Al Congresso ICML, il pubblico ha potuto conoscere i dati a lungo termine di due studi di fase III nel campo del linfoma a cellule del mantello e della leucemia linfatica cronica. I nuovi risultati confermano le affermazioni delle rispettive analisi iniziali.

Con l’introduzione degli anticorpi anti-CD20, la sopravvivenza dei pazienti con linfoma diffuso a grandi cellule B (DLBCL) è migliorata, ma ancora circa un terzo dei linfomi interessati reagisce alla terapia in modo prevalentemente refrattario o recidivo.
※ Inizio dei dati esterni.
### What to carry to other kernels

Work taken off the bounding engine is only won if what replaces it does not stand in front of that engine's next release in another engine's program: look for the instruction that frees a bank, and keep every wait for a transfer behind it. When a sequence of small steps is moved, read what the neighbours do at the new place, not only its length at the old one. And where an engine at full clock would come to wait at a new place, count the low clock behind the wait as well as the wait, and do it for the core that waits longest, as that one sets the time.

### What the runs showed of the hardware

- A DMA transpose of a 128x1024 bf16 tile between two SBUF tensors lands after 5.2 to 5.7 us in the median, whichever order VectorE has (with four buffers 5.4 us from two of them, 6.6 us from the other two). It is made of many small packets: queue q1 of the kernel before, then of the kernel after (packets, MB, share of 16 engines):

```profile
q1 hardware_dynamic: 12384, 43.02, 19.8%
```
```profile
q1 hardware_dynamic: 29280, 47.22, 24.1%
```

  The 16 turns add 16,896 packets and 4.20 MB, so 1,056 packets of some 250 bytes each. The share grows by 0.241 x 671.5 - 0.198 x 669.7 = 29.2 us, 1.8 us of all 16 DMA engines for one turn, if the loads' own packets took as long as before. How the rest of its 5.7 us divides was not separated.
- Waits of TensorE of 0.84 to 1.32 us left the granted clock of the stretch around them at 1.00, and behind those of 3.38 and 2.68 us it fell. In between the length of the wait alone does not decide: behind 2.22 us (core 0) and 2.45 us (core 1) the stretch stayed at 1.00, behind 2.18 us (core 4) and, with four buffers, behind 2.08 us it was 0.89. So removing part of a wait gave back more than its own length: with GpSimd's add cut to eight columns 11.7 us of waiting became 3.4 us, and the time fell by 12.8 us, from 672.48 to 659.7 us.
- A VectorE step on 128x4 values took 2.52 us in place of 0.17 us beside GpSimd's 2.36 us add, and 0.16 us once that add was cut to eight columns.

Ma quanti anni di vita perdono effettivamente le persone colpite, quanto si riduce l’aspettativa di vita?

Utilizzando i registri svedesi, i ricercatori hanno analizzato i dati di oltre 7000 pazienti, compresi quelli che erano ancora vivi due anni dopo la diagnosi di DLBCL. Hanno concluso che:

  • Gli uomini di 50 anni al momento della diagnosi hanno perso circa sette anni di aspettativa di vita rispetto alla popolazione generale nel 2000, mentre nel 2012 era solo di 1,6 anni.
  • Gli uomini di 60 anni al momento della diagnosi hanno perso 6,6 anni e successivamente altri 2,1 anni rispetto ai loro connazionali non malati negli stessi momenti.
  • Per gli uomini di 70 e 80 anni al momento della diagnosi, la differenza negli anni era ancora di 4,6 anni contro 1,8 anni e 1,9 contro 0,5 anni.

Sebbene i pazienti abbiano perso un totale di 5,5 anni di aspettativa di vita alla fine dello studio rispetto ai loro connazionali non malati, i dati presentati mostrano in modo impressionante i progressi compiuti dalla medicina negli ultimi anni. Soprattutto i giovani sotto i 60 anni ne traggono grande beneficio. L’aumento dell’aspettativa di vita nel tempo potrebbe essere dovuto non solo alla terapia primaria stessa – il rituximab è stato immesso sul mercato per la prima volta all’inizio del millennio – ma anche al miglioramento delle misure di supporto.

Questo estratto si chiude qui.